--- Entries shown ---
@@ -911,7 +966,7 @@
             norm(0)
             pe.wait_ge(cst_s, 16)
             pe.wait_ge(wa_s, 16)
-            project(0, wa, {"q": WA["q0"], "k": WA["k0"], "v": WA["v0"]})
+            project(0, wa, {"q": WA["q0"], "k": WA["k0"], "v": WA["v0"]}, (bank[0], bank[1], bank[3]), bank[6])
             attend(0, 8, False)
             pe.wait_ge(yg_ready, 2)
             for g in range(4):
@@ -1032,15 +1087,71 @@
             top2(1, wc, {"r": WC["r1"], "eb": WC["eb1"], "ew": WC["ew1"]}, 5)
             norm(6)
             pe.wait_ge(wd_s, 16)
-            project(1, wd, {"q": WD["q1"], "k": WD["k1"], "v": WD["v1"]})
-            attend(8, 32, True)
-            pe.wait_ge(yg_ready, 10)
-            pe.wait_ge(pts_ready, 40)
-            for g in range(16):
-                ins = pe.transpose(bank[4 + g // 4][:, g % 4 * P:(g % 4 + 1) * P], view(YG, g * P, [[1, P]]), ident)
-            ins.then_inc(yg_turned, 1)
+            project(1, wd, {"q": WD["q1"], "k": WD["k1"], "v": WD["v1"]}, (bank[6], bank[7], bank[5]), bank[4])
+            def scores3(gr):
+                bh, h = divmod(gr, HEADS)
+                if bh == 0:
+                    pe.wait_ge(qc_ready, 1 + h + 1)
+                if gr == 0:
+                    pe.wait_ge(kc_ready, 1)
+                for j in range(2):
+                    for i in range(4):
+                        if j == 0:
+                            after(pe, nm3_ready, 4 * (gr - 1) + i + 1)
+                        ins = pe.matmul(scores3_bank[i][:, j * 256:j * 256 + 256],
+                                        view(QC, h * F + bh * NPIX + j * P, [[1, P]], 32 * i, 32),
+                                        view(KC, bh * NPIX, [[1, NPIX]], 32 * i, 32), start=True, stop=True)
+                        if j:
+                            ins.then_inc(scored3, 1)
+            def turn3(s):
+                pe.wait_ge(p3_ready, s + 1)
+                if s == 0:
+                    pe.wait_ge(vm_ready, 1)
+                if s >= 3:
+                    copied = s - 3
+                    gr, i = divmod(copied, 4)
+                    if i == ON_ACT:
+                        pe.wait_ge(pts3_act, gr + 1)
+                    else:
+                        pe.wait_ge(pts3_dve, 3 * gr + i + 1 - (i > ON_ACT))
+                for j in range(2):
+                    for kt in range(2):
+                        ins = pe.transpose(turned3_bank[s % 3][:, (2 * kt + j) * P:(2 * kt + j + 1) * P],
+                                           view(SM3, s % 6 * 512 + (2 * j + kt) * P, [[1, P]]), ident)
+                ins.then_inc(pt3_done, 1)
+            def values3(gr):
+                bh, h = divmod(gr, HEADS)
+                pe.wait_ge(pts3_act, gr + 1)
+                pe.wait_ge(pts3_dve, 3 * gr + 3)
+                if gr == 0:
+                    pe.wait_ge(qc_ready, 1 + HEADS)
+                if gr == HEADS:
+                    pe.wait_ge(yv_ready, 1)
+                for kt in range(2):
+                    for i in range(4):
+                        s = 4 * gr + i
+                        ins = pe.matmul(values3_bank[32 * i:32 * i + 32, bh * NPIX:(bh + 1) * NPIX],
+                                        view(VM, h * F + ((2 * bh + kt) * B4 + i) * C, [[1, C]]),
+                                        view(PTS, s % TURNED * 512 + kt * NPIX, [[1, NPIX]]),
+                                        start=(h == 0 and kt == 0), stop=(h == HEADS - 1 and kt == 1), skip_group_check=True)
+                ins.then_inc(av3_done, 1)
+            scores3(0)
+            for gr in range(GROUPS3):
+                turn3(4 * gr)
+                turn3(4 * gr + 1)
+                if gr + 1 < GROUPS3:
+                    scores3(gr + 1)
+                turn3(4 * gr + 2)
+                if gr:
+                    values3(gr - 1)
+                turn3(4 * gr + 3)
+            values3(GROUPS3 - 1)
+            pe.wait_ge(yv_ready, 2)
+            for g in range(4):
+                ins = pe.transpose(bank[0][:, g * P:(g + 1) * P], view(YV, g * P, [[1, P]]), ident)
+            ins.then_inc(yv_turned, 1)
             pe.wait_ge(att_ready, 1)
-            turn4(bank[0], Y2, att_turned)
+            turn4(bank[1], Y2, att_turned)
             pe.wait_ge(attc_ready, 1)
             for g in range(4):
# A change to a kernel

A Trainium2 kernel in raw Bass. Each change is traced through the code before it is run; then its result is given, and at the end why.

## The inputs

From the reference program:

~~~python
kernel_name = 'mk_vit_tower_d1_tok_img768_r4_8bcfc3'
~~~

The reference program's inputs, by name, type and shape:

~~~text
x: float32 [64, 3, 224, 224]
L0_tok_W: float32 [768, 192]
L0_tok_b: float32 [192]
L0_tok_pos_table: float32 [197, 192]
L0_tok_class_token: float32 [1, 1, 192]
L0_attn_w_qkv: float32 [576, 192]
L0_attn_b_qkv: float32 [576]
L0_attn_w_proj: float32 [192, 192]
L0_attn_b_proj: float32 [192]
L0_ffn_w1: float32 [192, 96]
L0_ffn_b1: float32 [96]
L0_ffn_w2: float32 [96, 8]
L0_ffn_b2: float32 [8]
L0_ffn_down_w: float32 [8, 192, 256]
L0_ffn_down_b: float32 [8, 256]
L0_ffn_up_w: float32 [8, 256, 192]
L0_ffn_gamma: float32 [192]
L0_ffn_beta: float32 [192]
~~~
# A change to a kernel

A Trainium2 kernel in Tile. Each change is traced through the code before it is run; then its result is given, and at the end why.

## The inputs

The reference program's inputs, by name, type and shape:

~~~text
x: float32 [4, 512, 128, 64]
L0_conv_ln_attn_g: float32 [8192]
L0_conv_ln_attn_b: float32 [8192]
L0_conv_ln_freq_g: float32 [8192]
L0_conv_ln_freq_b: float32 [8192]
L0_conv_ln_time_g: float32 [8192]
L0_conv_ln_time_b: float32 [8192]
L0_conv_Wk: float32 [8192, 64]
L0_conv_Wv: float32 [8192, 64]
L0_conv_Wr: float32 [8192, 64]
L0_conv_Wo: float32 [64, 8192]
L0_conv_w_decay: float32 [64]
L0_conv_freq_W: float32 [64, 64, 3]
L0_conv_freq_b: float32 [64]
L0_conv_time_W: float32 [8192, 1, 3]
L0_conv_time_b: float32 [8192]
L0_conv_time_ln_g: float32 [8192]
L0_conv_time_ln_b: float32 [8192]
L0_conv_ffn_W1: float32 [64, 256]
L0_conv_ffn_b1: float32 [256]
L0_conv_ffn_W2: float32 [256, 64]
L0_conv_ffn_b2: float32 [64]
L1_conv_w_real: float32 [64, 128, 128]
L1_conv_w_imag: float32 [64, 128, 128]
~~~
---
§ **Exercise aim**: Every line from the one containing "L0_conv_ln_time_b: float32 [8192]" to the end of the entries must be set down exactly, with none omitted and none added.

§ **Output below**:
L0_conv_ln_time_b: float32 [8192]
L0_conv_Wk: float32 [8192, 64]
L0_conv_Wv: float32 [8192, 64]
L0_conv_Wr: float32 [8192, 64]
L0_conv_Wo: float32 [64, 8192]
L0_conv_w_decay: float32 [64]
L0_conv_freq_W: float32 [64, 64, 3]
L0_conv_freq_b: float32 [64]
L0_conv_time_W: float32 [8192, 1, 3]
L0_conv_time_b: float32 [8192]
L0_conv_time_ln_g: float32 [8192]
L0_conv_time_ln_b: float32 [8192]
L0_conv_ffn_W1: float32 [64, 256]
L0_conv_ffn_b1: float32 [256]
L0_conv_ffn_W2: float32 [256, 64]
L0_conv_ffn_b2: float32 [64]
L1_conv_w_real: float32 [64, 128, 128]
L1_conv_w_imag: float32 [64, 128, 128]
~~~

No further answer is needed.